--- START ---

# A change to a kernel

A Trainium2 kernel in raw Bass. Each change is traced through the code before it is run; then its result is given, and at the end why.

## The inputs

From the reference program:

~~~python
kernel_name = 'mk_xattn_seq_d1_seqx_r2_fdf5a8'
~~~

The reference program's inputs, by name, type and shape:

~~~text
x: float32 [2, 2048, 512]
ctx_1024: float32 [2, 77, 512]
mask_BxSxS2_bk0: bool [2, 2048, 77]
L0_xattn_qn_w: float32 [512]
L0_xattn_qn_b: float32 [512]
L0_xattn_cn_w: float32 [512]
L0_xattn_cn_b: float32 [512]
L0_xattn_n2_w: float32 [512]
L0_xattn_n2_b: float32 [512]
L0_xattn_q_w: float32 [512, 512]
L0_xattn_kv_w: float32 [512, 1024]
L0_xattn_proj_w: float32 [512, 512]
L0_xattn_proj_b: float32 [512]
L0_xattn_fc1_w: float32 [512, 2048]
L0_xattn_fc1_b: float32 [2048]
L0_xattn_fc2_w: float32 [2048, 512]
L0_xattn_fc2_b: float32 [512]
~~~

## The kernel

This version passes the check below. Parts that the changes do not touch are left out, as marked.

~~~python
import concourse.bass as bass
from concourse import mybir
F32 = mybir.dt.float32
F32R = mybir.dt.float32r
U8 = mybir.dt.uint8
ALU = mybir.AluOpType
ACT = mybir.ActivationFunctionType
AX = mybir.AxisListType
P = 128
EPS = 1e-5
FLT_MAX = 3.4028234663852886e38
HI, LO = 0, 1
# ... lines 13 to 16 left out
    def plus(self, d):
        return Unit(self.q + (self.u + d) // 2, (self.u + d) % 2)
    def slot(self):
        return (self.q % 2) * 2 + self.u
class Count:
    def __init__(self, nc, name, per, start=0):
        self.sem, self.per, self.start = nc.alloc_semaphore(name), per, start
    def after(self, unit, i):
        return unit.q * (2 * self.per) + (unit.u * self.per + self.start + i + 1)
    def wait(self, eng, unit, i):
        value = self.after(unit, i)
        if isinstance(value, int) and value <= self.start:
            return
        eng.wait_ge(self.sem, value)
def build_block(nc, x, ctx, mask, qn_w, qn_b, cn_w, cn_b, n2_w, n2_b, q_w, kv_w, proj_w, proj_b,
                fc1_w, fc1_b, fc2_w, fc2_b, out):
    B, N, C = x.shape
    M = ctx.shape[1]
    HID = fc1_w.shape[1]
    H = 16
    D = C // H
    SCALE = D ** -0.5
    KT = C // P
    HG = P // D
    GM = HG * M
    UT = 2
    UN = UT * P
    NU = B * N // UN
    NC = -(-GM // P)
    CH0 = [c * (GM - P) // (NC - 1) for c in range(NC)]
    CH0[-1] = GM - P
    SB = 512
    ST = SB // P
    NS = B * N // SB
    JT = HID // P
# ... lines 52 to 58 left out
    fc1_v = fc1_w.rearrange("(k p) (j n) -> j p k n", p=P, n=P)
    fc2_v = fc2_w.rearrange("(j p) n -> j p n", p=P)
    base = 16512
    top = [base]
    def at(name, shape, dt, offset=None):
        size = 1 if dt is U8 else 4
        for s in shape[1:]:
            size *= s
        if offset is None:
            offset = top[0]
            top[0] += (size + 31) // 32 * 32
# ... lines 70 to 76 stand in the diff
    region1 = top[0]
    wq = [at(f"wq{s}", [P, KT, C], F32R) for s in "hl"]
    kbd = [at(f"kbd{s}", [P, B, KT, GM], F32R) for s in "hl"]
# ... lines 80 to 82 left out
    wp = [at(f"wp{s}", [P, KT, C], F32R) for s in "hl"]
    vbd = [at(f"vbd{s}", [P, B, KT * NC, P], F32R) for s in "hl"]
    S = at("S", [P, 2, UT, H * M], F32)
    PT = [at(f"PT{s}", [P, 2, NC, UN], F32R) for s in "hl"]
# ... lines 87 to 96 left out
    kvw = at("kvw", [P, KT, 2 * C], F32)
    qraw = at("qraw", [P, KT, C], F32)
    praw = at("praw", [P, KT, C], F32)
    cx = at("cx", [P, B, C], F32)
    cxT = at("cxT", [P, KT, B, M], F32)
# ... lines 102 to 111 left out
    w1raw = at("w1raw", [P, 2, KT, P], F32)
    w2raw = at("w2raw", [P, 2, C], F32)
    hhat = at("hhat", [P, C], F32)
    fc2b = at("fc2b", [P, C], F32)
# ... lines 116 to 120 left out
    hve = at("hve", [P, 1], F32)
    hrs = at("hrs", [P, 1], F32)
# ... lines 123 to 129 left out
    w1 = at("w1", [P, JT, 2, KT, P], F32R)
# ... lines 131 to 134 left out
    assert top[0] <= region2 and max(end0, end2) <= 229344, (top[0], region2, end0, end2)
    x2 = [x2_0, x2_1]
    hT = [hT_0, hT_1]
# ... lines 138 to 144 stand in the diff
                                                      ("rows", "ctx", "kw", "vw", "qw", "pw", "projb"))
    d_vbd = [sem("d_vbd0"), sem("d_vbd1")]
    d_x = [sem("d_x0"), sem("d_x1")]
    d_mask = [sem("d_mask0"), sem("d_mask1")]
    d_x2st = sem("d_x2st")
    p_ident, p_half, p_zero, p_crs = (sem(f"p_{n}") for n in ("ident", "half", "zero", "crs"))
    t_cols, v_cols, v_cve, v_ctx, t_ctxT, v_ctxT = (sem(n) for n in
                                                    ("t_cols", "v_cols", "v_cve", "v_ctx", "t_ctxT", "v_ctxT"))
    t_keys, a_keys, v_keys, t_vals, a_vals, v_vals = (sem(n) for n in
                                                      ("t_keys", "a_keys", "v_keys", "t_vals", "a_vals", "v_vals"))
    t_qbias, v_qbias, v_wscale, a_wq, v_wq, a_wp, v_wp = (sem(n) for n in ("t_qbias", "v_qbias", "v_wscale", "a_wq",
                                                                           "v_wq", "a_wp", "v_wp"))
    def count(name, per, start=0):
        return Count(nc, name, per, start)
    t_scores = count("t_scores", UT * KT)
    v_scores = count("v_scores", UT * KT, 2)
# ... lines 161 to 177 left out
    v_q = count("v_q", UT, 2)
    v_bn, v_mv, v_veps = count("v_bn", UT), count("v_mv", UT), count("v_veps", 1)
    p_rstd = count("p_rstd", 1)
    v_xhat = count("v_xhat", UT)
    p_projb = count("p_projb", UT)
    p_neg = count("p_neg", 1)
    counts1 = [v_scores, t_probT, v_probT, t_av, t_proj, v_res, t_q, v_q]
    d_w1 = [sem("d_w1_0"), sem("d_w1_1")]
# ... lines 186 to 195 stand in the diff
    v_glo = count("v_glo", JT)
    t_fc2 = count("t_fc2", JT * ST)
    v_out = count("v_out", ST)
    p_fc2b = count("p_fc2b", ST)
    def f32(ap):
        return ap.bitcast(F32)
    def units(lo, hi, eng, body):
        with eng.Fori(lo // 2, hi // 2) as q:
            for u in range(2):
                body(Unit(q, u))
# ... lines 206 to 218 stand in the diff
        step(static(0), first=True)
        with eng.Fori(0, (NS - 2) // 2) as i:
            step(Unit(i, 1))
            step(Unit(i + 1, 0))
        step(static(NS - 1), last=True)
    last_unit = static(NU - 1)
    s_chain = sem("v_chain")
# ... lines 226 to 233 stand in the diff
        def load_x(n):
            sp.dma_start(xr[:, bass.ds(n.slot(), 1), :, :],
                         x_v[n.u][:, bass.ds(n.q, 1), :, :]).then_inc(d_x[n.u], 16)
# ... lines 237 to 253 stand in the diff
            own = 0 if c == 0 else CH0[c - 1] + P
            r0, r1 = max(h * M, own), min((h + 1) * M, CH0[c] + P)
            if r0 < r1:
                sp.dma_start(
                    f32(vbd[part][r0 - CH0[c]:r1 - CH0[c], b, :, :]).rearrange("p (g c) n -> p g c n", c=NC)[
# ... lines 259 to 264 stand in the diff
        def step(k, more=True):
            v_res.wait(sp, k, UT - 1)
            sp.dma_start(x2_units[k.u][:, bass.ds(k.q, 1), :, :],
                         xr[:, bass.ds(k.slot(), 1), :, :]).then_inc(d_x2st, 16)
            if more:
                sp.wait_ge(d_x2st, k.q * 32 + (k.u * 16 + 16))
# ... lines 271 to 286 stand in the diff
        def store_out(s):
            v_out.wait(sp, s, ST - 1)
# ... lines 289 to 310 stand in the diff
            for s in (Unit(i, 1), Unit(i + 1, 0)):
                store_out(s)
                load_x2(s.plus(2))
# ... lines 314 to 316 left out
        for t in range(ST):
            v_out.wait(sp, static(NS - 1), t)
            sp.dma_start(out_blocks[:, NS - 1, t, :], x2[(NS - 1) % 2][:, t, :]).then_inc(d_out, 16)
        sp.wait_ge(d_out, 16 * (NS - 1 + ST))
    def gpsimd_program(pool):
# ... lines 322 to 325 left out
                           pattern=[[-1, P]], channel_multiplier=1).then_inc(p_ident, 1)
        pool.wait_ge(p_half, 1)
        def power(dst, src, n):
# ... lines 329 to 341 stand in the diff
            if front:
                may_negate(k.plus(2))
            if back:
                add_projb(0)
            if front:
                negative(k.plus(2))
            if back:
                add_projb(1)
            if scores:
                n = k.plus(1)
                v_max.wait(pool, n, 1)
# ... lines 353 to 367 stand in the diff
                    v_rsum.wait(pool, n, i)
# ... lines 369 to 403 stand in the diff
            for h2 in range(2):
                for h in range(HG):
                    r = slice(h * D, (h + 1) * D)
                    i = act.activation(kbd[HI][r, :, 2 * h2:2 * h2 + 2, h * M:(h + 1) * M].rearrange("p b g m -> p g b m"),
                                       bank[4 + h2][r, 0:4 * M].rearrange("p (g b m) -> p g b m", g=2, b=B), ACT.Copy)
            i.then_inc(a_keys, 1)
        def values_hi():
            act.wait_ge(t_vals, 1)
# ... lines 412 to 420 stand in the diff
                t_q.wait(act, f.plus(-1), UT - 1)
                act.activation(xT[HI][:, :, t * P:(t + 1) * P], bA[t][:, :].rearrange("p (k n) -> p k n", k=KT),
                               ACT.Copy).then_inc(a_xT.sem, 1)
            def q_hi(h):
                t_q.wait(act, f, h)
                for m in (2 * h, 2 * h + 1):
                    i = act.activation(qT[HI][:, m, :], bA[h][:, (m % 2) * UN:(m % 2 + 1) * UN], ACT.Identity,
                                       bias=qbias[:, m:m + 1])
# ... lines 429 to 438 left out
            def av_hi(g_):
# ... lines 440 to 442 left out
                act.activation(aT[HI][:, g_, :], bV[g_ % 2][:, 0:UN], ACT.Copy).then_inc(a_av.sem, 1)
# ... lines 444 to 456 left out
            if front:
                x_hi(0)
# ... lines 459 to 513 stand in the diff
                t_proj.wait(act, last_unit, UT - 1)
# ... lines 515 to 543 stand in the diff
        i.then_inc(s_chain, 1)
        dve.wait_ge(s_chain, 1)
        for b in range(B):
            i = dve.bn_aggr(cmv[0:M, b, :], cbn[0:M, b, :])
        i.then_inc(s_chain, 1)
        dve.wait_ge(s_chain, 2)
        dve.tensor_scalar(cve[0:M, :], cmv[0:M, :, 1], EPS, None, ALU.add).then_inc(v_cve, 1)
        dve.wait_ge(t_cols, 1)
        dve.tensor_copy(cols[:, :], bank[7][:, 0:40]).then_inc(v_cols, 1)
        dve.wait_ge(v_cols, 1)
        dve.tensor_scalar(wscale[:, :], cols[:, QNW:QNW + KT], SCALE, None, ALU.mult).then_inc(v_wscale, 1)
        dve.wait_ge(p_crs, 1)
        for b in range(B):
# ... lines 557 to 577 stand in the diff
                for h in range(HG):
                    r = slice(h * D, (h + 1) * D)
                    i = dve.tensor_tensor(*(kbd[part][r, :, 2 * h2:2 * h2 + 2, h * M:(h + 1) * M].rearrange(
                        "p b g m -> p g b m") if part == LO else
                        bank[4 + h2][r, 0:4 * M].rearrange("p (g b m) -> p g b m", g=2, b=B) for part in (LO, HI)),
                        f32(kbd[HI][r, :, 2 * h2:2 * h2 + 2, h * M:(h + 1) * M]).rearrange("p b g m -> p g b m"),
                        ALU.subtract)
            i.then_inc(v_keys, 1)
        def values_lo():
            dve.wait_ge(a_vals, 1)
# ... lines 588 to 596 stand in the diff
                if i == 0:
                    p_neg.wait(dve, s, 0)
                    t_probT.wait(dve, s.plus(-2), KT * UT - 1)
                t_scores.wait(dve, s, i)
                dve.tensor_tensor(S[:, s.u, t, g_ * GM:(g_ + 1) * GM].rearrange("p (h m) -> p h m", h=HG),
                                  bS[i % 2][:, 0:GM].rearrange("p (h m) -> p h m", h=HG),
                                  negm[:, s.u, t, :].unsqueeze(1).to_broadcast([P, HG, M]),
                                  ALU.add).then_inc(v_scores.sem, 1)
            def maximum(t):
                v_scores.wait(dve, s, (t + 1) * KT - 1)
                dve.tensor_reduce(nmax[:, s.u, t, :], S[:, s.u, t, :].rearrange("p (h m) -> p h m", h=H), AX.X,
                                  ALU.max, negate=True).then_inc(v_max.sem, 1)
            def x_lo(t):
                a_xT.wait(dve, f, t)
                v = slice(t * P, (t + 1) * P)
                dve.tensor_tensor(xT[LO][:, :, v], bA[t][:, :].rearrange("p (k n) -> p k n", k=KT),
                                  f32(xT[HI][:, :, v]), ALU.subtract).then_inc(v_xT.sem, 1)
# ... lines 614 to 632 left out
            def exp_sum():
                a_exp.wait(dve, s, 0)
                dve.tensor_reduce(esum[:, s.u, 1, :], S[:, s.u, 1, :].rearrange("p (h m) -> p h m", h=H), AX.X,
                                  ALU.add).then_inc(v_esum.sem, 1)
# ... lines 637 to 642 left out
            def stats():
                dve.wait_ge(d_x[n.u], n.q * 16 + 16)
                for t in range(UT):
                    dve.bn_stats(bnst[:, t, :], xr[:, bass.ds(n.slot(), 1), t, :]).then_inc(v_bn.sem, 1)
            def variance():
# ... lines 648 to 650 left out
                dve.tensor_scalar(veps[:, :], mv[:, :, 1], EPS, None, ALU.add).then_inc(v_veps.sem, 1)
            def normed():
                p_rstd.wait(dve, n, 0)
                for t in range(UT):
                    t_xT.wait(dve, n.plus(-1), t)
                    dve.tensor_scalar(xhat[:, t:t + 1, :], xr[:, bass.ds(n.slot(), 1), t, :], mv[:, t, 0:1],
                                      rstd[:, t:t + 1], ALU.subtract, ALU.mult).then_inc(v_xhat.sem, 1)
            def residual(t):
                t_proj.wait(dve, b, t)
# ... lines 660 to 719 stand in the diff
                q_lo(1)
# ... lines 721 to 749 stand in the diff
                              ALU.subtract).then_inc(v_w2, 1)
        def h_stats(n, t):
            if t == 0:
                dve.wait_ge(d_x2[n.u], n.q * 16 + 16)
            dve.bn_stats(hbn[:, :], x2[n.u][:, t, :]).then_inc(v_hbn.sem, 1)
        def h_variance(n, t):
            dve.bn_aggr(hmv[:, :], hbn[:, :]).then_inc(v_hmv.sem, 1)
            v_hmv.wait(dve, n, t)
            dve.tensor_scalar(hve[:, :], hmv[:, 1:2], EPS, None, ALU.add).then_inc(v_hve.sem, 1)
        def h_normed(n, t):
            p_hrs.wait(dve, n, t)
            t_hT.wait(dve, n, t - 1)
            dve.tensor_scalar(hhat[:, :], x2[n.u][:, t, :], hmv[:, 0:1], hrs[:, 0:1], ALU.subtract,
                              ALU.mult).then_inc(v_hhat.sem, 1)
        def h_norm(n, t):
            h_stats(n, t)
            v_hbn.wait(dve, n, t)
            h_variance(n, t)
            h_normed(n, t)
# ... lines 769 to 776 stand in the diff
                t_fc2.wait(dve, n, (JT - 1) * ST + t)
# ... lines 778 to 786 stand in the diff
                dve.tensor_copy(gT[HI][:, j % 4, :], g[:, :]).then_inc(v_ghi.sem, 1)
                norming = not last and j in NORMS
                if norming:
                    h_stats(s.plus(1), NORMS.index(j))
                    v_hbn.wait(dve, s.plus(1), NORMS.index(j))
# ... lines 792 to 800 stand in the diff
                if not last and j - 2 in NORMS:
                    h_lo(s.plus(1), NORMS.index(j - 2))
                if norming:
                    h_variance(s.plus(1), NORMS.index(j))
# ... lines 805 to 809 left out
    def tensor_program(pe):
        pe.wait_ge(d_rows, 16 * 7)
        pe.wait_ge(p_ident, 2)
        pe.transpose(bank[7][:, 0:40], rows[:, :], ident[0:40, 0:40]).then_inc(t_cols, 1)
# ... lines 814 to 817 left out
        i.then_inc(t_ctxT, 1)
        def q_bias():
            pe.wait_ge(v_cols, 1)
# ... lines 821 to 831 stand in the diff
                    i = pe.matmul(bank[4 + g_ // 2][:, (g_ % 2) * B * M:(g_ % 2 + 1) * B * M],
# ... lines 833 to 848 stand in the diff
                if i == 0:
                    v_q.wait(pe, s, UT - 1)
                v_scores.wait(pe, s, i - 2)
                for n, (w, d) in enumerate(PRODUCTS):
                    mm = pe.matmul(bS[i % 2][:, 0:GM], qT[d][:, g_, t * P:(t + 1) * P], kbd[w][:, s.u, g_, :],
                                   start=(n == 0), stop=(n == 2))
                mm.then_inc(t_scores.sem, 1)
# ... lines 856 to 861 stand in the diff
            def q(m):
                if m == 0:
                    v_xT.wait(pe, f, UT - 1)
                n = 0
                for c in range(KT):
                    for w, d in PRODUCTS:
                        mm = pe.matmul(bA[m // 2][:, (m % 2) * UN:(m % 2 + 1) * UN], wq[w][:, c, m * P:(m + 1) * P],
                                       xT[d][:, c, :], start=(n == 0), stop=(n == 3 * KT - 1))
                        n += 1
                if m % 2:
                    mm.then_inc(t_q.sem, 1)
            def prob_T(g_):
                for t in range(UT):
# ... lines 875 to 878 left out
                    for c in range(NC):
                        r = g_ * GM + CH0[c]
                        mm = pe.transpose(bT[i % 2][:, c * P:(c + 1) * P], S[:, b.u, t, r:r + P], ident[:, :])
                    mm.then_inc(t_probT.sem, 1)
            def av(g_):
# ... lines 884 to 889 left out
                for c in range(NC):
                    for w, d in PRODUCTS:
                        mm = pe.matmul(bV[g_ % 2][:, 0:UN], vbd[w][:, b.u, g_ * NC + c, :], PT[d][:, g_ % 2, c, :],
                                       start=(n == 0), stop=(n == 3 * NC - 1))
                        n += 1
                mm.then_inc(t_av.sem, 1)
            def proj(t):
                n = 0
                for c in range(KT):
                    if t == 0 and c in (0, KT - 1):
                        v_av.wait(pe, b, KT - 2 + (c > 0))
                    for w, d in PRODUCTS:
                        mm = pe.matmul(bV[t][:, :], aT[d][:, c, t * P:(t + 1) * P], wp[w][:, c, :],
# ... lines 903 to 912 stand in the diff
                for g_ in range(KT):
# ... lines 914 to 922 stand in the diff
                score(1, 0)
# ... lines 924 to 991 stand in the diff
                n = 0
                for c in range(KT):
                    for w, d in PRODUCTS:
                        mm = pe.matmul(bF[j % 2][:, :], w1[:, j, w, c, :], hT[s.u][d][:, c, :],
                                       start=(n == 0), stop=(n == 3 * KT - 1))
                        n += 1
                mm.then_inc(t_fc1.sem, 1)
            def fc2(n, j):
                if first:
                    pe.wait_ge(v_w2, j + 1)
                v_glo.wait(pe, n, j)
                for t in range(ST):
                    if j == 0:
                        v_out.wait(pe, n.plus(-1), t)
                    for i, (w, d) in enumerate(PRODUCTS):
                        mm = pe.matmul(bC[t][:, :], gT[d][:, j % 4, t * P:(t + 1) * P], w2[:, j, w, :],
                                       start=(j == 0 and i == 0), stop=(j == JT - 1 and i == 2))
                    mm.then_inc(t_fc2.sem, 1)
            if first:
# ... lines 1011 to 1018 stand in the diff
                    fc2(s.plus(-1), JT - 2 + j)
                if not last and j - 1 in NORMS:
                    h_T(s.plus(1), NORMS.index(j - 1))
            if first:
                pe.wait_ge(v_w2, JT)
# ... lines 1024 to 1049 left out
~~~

--- END ---

Each line from the top of the records through the one with "The reference program's" should be returned exactly. Leave out everything else.

### RESPONSE FOR THIS EXERCISE
# A change to a kernel

A Trainium2 kernel in raw Bass. Each change is traced through the code before it is run; then its result is given, and at the end why.

## The inputs

From the reference program:

~~~python
kernel_name = 'mk_xattn_seq_d1_seqx_r2_fdf5a8'
~~~

The reference program's inputs, by name, type and shape:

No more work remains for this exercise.